Since then, family, friends and a number of law enforcement agencies have scoured southeast Georgia looking for Tarter — all to no avail, so far.

“We’re continuing to talk to friends and relatives,” said Micah Ward, Georgia Bureau of Investigation special agent in charge at its Statesboro office, “somebody that might be able to give us a clue as to what could have happened.”

During a candlelight vigil for Tarter on Friday night at Goshen United Methodist Church, family members described Tarter as “a really, really sweet kid. He has a very mature attitude about not holding grudges, about doing to people as he would like them to do to him.”

Tarter lives with his aunt Tammie Griffin.

“He has so many manners. When you set him a breakfast, lunch or a dinner, he would say, ‘thank you, Aunt Tammie,” she said.

At the vigil, one of several held Friday night for Tarter, Griffin said she would complain from time to time about having no help around the house, with two dogs, eight cats, a husband, two kids and a full-time job. But she would get home, and Tarter’s pickup would be in the driveway.

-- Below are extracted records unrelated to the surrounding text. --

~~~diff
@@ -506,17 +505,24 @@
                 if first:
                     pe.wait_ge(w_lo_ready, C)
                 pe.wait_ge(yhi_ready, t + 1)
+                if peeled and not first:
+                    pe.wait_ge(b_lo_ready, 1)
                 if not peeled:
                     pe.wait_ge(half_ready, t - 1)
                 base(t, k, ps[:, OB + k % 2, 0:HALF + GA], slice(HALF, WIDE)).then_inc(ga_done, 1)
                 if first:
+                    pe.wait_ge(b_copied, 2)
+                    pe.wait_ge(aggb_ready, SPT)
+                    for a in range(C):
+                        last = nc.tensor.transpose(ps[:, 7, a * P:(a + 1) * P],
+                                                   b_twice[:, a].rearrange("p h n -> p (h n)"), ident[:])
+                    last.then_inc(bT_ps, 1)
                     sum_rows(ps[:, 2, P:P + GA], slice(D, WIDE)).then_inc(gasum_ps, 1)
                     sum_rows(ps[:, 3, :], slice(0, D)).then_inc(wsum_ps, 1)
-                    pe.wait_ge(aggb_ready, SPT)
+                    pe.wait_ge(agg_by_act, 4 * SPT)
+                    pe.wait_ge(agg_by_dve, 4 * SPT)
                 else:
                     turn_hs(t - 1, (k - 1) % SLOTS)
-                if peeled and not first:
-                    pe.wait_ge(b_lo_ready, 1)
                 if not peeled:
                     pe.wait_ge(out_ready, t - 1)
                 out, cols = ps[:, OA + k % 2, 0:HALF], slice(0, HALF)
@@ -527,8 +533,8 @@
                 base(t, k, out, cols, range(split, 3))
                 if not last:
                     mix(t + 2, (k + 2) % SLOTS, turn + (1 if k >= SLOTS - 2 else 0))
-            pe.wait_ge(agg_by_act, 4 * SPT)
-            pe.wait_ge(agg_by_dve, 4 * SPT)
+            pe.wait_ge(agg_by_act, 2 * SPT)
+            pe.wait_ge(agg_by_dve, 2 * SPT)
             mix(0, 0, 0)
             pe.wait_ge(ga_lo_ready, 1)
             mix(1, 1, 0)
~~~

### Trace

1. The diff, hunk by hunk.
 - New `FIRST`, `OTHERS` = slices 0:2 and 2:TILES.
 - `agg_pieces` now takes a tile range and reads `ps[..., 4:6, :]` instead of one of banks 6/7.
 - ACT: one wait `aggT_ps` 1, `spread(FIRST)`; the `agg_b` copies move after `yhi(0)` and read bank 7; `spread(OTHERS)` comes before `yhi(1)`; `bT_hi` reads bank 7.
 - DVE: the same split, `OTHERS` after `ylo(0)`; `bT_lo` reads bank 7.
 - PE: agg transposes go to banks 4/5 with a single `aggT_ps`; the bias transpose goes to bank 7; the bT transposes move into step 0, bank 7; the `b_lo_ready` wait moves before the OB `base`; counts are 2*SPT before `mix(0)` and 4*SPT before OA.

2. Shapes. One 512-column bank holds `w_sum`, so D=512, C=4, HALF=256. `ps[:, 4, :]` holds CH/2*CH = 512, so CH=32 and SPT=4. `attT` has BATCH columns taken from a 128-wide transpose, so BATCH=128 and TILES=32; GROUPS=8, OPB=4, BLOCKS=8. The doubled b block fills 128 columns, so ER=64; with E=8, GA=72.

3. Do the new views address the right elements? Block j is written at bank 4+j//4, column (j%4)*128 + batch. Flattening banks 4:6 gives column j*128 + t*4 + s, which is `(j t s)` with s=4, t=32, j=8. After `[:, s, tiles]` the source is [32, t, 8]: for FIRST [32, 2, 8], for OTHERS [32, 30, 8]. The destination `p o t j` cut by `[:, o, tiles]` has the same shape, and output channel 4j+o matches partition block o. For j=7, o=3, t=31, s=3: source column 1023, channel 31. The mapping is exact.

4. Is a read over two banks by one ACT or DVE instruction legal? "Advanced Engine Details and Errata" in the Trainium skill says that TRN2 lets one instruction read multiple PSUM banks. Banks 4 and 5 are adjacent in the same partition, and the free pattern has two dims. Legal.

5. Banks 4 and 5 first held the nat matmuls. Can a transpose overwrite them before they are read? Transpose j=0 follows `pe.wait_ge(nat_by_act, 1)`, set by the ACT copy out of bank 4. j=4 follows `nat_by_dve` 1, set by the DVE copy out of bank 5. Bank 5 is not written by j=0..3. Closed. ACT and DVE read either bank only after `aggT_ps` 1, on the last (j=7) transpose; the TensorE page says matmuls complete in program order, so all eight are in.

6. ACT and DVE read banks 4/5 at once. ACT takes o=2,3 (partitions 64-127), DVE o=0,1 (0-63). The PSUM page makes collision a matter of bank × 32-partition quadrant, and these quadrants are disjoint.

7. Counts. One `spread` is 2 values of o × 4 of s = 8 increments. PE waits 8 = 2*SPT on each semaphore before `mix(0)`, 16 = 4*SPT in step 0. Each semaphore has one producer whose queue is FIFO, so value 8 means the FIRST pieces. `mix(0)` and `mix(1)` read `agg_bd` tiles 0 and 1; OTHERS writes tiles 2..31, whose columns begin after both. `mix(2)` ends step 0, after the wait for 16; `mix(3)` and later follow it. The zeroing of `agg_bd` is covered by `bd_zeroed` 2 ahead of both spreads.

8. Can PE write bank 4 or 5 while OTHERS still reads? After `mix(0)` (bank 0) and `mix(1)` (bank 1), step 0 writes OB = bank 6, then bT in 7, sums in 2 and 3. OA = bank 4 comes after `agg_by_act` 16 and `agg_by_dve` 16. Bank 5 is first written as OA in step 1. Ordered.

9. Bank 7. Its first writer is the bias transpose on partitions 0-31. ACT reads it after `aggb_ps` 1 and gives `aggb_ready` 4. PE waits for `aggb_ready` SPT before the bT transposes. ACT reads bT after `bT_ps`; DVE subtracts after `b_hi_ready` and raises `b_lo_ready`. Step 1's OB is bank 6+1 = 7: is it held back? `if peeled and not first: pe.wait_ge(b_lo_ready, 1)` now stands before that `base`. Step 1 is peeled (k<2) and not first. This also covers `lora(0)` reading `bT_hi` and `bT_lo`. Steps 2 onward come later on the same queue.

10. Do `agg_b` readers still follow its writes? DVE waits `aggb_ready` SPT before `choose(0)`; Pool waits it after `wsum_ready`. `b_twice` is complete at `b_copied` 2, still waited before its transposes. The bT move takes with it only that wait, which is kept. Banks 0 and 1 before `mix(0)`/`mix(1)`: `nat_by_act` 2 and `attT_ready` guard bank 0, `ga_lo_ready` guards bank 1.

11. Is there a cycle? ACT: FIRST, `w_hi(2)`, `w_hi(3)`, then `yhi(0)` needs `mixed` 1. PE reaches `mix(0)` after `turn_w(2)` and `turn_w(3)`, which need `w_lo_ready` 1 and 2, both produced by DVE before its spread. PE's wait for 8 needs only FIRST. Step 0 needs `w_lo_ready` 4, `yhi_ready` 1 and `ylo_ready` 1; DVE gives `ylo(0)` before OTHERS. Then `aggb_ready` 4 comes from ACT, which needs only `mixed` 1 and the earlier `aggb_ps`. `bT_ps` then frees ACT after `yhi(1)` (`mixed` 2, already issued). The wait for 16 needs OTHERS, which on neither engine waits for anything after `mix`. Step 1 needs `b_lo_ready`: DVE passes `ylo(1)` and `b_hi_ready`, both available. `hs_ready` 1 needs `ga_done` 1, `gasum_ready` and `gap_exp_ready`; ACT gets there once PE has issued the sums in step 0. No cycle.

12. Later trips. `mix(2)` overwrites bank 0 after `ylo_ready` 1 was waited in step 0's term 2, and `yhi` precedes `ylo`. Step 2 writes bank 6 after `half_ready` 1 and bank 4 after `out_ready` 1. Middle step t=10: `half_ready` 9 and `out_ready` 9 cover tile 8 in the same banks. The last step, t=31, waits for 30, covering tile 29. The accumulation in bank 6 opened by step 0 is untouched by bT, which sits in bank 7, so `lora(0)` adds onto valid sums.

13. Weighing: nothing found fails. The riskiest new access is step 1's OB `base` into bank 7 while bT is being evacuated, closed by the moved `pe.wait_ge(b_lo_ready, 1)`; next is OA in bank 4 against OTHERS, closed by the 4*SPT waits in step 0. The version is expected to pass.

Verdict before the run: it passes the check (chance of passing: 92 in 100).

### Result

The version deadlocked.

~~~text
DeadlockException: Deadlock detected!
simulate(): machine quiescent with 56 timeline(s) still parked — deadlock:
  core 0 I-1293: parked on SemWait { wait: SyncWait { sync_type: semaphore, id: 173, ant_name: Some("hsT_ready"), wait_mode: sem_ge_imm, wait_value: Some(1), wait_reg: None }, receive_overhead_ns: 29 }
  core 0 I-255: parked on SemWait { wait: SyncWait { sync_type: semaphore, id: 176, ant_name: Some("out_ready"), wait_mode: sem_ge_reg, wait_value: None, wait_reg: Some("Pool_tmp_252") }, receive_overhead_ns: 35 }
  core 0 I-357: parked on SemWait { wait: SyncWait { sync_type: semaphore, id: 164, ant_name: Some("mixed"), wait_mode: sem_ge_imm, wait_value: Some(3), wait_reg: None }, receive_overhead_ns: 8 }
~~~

“I would walk in, and my counters would be all clean,” she said.

The search
What family and friends do know is Tarter was at a party in Statesboro on the night of Jan. 30. According to friends, he went back to Armstrong where his truck, a white 2000 Nissan Frontier crew cab short bed with Maine plates and an Atlanta Falcons logo and an Atlanta Braves “A” logo on the rear window, was parked.

He was then headed home to Guyton at around 3:30 a.m. Family and friends believe he would have traveled down Highway 204 to Old River Road to get to Guyton.

But no trace of Tarter or his truck have been found. Air, ground and water searches have been conducted through areas authorities and family members believe Tarter might have been.

“It’s just a real mystery,” Ward said.

There have been ground searches and searches by helicopter and airplane. Sonar-equipped boats have gone across bodies of water Tarter is likely to have crossed on his anticipated paths.

“We’ve tried, through the interviews, to get an idea of what his lifestyle was,” Ward said, “who his friends were, what his interests where.

Through that, we’ve tried to determine what routes of travel he would have most likely taken, either going home or going to visit friends.

“We’ve covered every single one of those we can conceivably come up with. We’ve driven the roads. We’ve flown them. And we’ve not been able to find anything.”

Tarter’s cell phone apparently also cannot be tracked. The phone was not turned off until 1:37 p.m. on Jan. 31 but it cannot be tracked once it is off. Searchers also cannot find where he was when he sent his last text message.

No traces
Further hampering the search is the lack of financial activity — there have been no records of any money being withdrawn from Tarter’s bank account.

“There’s no bank activity. There’s no activity on the cell phone. Those are the kinds of things we think of with modern technology,” Ward said. “But when you don’t have that trail to follow, unfortunately, you’re looking for a needle in a haystack.”

The GBI is working with the AASU Police. Two GBI agents have been tasked to the case, and Ward has worked on it as well. He called it one of the most frustrating cases he’s ever worked.

“It’s extremely frustrating,” Ward said. “We keep asking each other, ‘is there something we’re missing? Is there something we haven’t seen?’ Most of us involved in this are parents ourselves. We have to look at ourselves in the mirror and say, ‘if it were my child, would be I happy with what we’ve done today?’”

Nevertheless, the search goes on for Tarter as his family and friends anxiously await any word at all.

“I’m still holding out hope that we’ll turn up someone, somewhere, who will have a little bit of piece of information that they might not even think is important that will put us on the right track,” Ward said. “We’re looking for that piece of information that will be that piece of puzzle that puts it all together.”

Said Griffin: “He didn’t just drive off. He didn’t disappear, because he loved his family.”